What are you holding on to? Do you relationships sometimes feel strained? Do you feel as if you’re working harder than you should be? Perhaps you are wanting your partner to change, be something different, act differently, or do more of this and less of that.
While certainly we all come into relationships with a host of expectations, we may not always intend to impose them on our partner — yet we often do. Then as these unspoken relationship ideals unfold, our behavior toward our partner conveys that we are not really accepting them as they are.

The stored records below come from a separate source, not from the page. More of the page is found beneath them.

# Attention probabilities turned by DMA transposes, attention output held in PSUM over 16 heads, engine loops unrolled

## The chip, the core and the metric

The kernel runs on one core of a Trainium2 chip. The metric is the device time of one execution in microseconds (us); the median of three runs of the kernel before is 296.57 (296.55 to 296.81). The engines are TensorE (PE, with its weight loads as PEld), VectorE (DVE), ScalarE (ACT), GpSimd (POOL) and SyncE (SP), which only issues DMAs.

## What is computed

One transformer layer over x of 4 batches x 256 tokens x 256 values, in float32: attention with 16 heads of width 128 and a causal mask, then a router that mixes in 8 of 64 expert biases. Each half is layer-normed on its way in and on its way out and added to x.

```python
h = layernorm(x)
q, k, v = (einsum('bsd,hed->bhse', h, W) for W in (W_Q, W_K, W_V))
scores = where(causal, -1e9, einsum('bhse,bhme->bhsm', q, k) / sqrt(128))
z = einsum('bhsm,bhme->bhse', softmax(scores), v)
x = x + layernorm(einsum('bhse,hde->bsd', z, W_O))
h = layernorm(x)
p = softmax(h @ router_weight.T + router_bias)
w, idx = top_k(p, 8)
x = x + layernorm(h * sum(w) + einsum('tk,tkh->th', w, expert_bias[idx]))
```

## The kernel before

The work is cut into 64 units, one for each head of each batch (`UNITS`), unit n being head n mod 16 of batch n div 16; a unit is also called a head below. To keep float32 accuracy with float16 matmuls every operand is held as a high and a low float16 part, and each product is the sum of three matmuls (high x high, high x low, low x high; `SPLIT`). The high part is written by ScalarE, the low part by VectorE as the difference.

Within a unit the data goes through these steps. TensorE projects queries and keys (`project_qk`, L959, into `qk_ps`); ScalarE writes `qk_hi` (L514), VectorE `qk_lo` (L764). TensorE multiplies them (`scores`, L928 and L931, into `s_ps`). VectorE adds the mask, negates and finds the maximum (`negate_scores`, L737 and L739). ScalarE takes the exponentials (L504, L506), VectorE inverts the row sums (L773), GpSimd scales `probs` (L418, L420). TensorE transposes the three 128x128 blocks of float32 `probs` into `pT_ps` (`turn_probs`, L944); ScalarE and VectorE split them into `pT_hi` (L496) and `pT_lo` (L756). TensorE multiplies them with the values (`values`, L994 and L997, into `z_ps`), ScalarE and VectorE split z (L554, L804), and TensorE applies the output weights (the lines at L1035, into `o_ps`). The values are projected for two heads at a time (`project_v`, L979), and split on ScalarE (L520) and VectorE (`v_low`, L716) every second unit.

Well there is one relationship that will provide a profound lesson in letting go — and that is with the one we have with a horse. Why? Horse are physiological barometers — registering and responding to what is happening under the surface. While we may understand on a cognitive level that when we are wanting a person to change we are not truly accepting them as they are, and more importantly, holding on to the emotions that accompany this frustration, we may not know just what we are holding to (ie: what our body remembers and holds).
Authors such as Babette Rothschild (What The Body Remembers: The Psychophysiology of Trauma and Trauma Treatment) and Gabor Mate (When The Body Says No: Exploring The Stress-Disease Connection), have noted that the real root of stress is in the body, and that to learn to let go of it, we must learn to change on a physiological level.
So on the back of a horse we go. Like a perfectly tuned machine, the minute we become tense (or perhaps from the minute we get on) the horse also becomes tense. Conversely, the minute we let go of tension, so does the horse. Of course, there is much more to the story as more often than not, when we think we are relaxed, we are in fact, still holding on to something. And on the other hand, at times when we might think we are tense, our body may actually be quite calm. This is evidenced by the fact that kids who tend to carry very little physiological tension often cause the horses they ride to also be quite relaxed.
Can we actually learn to let go? Well having watched several thousand riders, both inexperienced and new to riding work at this I can say we absolutely can. And if we can learn to let go physiologically, have a better relationship with the horse, then we might also just learn to have better human relationships as well.